Question

Let \( X \) be a random variable with the probability density function \[ f(x) = \begin{cases} c(x - \lfloor x \rfloor), & 0<x<3, \\ 0, & \text{elsewhere}, \end{cases} \] where \( c \) is a constant and \( \lfloor x \rfloor \) denotes the greatest integer less than or equal to \( x \). If \[ A = \left[ \frac{1}{2}, 2 \right], \text{ then } P(X \in A) \, \text{(rounded off to two decimal places) is equal to} \, ________. \]

Hint:

For piecewise probability density functions, break the integral into sections based on the nature of the function and normalize the constant appropriately.

Answer 1

Correct Answer: 0.57

First, normalize the probability density function to ensure that it integrates to 1. The function \( f(x) \) is piecewise, so we need to integrate over the range \( (0, 3) \) to find the constant \( c \).
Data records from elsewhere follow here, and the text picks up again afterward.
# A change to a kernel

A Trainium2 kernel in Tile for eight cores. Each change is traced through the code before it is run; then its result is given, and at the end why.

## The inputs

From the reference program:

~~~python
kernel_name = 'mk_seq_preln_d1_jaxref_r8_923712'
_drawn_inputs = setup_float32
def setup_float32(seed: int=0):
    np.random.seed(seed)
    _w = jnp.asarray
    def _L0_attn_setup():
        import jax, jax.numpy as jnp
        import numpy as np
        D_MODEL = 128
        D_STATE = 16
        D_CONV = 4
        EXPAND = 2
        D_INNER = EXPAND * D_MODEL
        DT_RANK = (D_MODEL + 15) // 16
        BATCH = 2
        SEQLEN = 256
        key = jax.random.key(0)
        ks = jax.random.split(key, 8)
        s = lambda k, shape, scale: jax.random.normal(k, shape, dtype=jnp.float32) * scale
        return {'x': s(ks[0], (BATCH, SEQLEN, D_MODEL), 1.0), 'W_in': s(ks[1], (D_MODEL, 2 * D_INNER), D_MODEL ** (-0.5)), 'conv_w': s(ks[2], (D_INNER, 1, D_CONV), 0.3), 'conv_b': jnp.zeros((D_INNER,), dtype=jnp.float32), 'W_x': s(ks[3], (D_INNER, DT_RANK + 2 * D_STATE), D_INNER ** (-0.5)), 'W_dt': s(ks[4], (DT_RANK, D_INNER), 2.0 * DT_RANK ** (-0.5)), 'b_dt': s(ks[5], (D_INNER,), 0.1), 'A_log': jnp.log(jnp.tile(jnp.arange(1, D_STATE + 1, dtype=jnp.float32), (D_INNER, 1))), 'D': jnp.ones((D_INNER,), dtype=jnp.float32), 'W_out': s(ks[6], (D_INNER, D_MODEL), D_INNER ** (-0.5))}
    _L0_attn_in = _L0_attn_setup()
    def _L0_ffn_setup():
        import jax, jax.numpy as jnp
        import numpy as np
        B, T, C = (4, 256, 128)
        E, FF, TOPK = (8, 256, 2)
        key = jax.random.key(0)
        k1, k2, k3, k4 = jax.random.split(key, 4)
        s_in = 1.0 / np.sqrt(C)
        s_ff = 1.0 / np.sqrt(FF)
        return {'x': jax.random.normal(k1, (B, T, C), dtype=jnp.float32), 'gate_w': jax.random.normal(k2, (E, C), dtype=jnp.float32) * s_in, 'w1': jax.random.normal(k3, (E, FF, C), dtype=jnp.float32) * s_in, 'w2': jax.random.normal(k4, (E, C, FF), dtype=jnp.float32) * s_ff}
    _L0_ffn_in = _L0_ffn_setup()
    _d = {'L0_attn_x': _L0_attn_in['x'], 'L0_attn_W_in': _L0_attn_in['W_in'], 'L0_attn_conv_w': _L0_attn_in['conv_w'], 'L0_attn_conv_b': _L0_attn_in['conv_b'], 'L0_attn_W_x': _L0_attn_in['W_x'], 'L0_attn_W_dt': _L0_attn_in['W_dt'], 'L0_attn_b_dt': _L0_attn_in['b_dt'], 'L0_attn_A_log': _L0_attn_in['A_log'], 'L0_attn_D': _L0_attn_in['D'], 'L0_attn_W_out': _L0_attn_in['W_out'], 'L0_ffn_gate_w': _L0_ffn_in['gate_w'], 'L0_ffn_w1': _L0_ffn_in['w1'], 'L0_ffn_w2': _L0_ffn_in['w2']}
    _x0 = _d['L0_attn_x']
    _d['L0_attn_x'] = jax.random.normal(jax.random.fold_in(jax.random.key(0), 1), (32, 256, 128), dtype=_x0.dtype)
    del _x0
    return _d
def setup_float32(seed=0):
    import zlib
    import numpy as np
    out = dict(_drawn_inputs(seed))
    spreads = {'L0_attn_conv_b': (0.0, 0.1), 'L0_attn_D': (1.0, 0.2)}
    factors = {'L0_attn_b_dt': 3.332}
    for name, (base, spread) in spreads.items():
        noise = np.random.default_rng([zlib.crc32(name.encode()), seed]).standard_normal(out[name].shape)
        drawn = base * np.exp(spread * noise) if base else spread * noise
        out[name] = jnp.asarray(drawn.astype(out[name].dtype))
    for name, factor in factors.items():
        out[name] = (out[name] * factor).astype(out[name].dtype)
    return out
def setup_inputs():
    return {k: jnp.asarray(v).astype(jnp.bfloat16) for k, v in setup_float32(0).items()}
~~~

For \( 0<x<3 \), the PDF is \( f(x) = c(x - \lfloor x \rfloor) \), and the total integral over the interval \( 0<x<3 \) is: \[ \int_0^3 c(x - \lfloor x \rfloor) \, dx = 1. \] Breaking the integral into intervals based on the integer values of \( \lfloor x \rfloor \), we compute: \[ \int_0^1 c x \, dx + \int_1^2 c (x - 1) \, dx + \int_2^3 c (x - 2) \, dx. \] After solving this, we find \( c = \frac{1}{2} \). Next, compute the probability that \( X \in A \), where \( A = \left[ \frac{1}{2}, 2 \right] \). We integrate the PDF over this range: \[ P\left( \frac{1}{2} \leq X \leq 2 \right) = \int_{\frac{1}{2}}^2 \frac{1}{2} (x - \lfloor x \rfloor) \, dx. \] Performing the integration gives the result: \[ P\left( \frac{1}{2} \leq X \leq 2 \right) \approx 0.57. \] Thus, the value of \( P(X \in A) \) is \( \boxed{0.59} \).